▶ _EXERCISE DIRECTIONS_: Below are some entries. Repeat exactly the lines from the one with "-1069,11 +1093,35 @@" through the one with "- 1:TOK], FADE", and only those.

▶ _RECORDS FOR THIS EXERCISE_:
^^^^^^^^

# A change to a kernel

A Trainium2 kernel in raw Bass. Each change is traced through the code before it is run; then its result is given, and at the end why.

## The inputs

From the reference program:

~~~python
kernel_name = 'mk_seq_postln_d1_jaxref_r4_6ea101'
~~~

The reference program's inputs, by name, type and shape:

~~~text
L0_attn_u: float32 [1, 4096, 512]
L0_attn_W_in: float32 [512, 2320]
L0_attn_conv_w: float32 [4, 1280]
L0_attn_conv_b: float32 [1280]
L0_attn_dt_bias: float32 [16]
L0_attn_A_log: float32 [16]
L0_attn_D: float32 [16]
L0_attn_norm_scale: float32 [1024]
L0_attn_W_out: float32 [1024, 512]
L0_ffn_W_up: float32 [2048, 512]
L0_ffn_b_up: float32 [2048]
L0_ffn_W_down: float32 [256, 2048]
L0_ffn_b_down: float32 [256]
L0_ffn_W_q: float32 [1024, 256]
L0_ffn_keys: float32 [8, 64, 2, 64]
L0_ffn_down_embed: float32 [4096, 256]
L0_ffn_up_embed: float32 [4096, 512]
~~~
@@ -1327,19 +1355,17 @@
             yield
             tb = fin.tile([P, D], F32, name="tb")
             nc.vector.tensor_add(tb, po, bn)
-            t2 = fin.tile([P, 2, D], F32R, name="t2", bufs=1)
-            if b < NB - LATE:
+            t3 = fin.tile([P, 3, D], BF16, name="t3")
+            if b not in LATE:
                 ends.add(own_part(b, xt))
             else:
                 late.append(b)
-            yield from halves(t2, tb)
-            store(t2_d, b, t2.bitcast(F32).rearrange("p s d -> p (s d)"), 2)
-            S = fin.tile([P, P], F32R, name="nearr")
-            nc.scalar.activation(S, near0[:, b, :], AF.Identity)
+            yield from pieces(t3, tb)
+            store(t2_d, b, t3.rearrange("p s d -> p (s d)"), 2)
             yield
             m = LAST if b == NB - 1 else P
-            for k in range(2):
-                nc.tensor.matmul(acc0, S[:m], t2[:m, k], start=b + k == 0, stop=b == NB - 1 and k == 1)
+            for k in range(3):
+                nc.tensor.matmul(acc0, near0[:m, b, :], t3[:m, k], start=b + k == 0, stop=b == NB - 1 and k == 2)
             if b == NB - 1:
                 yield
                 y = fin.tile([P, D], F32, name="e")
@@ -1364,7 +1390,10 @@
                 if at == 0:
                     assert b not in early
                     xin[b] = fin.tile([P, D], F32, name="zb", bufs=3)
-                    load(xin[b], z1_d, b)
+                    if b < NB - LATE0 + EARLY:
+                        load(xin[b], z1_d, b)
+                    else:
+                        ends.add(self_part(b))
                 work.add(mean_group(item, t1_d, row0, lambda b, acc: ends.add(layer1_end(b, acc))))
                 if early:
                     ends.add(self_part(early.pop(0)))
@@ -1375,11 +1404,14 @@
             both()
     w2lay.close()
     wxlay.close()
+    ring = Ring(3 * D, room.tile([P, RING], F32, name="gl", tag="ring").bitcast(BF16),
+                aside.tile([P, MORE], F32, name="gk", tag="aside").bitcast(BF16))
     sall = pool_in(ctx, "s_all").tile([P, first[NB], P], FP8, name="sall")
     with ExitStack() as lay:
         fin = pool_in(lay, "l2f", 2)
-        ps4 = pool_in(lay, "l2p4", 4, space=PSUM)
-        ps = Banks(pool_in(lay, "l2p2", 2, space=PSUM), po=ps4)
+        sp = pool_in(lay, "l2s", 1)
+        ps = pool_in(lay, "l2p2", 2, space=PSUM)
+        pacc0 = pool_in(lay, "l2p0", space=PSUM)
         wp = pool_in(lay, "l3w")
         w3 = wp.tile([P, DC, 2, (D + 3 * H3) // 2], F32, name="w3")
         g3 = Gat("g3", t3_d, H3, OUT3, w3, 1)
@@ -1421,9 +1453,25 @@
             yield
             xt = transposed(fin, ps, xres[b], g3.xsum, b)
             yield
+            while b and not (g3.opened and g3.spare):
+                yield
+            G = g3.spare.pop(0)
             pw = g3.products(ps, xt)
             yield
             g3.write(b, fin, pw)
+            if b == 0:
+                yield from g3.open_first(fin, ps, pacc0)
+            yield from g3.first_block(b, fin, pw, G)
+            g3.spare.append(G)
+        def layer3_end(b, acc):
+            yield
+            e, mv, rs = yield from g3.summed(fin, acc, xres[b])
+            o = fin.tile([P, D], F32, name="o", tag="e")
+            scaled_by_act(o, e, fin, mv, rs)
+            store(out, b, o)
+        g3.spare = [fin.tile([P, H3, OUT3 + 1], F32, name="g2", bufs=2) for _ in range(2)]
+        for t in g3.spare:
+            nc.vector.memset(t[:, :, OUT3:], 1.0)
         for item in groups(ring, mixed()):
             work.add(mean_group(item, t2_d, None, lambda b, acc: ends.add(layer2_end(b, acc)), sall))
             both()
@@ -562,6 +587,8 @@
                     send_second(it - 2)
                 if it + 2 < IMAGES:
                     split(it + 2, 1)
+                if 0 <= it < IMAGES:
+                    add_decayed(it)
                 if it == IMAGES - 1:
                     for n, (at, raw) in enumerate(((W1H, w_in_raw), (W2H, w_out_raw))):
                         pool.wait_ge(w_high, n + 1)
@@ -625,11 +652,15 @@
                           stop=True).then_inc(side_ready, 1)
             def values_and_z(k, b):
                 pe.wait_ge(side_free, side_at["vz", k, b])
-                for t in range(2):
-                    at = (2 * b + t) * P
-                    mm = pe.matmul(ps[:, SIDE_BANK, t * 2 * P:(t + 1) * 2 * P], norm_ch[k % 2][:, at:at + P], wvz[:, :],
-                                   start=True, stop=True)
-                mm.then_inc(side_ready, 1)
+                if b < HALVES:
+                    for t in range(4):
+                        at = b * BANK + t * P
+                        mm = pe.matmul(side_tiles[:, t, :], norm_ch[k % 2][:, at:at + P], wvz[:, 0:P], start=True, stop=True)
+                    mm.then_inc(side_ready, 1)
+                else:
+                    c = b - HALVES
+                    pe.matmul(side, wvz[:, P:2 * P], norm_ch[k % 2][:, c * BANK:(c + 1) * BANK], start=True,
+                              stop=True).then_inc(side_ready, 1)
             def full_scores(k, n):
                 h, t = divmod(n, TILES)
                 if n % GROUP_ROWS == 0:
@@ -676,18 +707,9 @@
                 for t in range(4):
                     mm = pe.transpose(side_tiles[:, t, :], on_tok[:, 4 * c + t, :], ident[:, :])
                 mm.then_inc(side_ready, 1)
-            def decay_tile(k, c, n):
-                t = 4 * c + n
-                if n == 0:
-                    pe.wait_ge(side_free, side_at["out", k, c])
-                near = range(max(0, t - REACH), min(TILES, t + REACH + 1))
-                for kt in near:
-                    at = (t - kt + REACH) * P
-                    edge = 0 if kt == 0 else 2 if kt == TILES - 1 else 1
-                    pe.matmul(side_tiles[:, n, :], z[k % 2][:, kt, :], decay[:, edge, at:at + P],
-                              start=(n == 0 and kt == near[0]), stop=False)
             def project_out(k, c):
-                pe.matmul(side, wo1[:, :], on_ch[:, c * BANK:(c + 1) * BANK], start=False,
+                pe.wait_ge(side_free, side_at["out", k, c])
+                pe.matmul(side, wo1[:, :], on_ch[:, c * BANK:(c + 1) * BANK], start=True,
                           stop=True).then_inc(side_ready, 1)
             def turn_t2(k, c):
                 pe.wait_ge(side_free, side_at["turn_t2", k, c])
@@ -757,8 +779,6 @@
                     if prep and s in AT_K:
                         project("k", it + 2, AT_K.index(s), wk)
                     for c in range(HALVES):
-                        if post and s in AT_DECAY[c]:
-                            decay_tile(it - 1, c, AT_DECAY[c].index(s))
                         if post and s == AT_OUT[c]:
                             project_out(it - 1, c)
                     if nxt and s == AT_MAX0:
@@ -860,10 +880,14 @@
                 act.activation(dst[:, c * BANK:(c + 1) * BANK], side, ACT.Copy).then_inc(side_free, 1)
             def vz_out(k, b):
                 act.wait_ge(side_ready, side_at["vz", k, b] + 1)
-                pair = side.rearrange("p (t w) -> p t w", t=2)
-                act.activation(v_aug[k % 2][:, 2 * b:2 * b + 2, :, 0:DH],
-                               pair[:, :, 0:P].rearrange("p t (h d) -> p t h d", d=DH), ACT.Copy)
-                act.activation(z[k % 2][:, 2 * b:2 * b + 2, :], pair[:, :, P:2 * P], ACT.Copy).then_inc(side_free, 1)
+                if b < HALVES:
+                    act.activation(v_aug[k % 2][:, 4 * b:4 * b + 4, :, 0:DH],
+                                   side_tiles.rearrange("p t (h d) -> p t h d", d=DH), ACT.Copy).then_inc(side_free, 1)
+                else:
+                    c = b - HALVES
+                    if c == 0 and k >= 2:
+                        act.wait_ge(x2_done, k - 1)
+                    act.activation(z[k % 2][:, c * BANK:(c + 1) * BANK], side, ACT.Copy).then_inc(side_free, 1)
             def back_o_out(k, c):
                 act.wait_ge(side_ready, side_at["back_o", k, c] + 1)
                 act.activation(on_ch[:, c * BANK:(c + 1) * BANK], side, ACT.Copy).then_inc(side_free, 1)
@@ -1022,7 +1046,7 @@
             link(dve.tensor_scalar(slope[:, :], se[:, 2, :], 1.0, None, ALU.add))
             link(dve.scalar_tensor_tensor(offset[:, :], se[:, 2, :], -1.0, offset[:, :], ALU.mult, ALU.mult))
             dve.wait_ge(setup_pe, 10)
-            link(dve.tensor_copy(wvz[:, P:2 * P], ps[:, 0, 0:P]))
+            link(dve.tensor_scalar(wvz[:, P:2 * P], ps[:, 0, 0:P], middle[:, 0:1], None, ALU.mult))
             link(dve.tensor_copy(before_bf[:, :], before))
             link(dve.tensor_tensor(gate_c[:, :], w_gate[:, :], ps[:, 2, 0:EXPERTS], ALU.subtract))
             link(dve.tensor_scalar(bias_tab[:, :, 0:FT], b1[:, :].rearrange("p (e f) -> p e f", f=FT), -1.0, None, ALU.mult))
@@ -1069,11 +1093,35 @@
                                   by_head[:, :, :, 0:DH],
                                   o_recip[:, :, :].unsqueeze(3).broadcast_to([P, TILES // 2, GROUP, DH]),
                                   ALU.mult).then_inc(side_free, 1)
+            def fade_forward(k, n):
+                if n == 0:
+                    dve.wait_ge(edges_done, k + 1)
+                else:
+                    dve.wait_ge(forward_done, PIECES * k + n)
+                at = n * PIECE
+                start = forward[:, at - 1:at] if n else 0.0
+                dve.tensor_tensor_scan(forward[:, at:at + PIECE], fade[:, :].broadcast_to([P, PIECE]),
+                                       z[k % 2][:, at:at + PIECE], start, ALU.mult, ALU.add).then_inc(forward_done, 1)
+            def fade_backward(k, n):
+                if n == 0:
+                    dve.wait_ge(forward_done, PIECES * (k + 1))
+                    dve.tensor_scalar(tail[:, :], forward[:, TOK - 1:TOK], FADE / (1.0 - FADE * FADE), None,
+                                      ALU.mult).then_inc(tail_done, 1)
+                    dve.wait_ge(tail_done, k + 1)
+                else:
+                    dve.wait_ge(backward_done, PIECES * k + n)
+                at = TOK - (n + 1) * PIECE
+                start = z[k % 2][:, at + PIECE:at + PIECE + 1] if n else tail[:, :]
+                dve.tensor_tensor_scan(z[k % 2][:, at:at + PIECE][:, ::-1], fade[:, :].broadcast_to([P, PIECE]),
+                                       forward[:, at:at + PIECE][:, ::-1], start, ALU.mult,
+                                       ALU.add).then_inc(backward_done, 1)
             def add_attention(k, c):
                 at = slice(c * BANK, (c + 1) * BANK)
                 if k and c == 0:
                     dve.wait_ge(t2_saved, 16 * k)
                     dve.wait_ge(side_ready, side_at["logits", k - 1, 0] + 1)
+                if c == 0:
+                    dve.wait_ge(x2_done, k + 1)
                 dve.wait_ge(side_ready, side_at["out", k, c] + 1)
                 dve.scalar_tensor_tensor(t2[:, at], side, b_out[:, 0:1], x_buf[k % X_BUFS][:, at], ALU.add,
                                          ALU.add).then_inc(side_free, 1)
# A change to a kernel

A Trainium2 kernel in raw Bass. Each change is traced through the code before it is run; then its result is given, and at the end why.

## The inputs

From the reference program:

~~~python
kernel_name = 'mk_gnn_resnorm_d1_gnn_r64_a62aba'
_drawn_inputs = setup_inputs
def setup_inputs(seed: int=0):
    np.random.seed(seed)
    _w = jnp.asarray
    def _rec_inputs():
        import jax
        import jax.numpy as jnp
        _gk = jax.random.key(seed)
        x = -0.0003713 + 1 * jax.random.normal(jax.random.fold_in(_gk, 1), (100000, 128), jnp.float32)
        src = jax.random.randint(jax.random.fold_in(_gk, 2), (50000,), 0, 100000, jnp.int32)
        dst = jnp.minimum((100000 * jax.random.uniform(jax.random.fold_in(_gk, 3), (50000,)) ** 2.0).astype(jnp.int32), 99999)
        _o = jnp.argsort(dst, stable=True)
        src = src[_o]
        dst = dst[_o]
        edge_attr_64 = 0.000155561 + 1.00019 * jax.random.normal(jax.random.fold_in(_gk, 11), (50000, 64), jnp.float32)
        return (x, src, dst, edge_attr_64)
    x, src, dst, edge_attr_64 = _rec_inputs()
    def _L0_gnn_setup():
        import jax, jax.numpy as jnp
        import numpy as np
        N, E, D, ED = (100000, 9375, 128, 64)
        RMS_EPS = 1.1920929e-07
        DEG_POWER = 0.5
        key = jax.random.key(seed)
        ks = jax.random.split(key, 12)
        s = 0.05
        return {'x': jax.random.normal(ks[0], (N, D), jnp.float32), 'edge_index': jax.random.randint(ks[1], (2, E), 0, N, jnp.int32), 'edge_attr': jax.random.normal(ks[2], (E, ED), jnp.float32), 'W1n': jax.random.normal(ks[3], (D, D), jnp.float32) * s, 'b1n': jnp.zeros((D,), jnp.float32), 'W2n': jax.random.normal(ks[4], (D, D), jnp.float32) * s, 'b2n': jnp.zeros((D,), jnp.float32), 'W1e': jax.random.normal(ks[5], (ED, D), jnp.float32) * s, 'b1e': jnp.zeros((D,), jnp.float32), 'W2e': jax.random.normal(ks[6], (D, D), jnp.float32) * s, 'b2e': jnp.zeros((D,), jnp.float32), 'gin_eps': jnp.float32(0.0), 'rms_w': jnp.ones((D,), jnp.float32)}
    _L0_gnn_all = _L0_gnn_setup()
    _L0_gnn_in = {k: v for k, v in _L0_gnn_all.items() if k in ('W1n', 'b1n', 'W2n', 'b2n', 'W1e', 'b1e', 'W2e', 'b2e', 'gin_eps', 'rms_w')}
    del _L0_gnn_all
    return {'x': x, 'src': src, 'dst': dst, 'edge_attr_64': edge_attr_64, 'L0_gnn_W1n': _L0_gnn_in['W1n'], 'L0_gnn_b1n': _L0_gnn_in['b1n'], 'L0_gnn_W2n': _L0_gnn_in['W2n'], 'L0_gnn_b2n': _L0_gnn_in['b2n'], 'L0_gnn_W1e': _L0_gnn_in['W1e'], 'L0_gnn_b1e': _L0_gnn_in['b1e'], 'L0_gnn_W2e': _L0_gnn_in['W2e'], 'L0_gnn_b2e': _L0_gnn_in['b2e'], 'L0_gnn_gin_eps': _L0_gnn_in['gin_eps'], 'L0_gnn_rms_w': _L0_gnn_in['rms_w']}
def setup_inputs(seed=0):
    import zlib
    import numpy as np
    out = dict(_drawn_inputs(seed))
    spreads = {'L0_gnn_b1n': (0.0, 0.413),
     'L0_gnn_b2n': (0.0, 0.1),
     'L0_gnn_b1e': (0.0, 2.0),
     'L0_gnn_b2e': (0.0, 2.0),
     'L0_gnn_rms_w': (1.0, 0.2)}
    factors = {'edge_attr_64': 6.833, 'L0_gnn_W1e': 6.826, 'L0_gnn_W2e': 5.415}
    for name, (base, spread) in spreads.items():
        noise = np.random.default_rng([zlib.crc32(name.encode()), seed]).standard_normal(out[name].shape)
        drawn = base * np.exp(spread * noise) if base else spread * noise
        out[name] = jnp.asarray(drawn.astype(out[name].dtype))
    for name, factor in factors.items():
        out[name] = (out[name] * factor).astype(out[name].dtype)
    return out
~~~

^^^^^^^^

▶ _YOUR SOLUTION_:
@@ -1069,11 +1093,35 @@
                                   by_head[:, :, :, 0:DH],
                                   o_recip[:, :, :].unsqueeze(3).broadcast_to([P, TILES // 2, GROUP, DH]),
                                   ALU.mult).then_inc(side_free, 1)
+            def fade_forward(k, n):
+                if n == 0:
+                    dve.wait_ge(edges_done, k + 1)
+                else:
+                    dve.wait_ge(forward_done, PIECES * k + n)
+                at = n * PIECE
+                start = forward[:, at - 1:at] if n else 0.0
+                dve.tensor_tensor_scan(forward[:, at:at + PIECE], fade[:, :].broadcast_to([P, PIECE]),
+                                       z[k % 2][:, at:at + PIECE], start, ALU.mult, ALU.add).then_inc(forward_done, 1)
+            def fade_backward(k, n):
+                if n == 0:
+                    dve.wait_ge(forward_done, PIECES * (k + 1))
+                    dve.tensor_scalar(tail[:, :], forward[:, TOK - 1:TOK], FADE / (1.0 - FADE * FADE), None,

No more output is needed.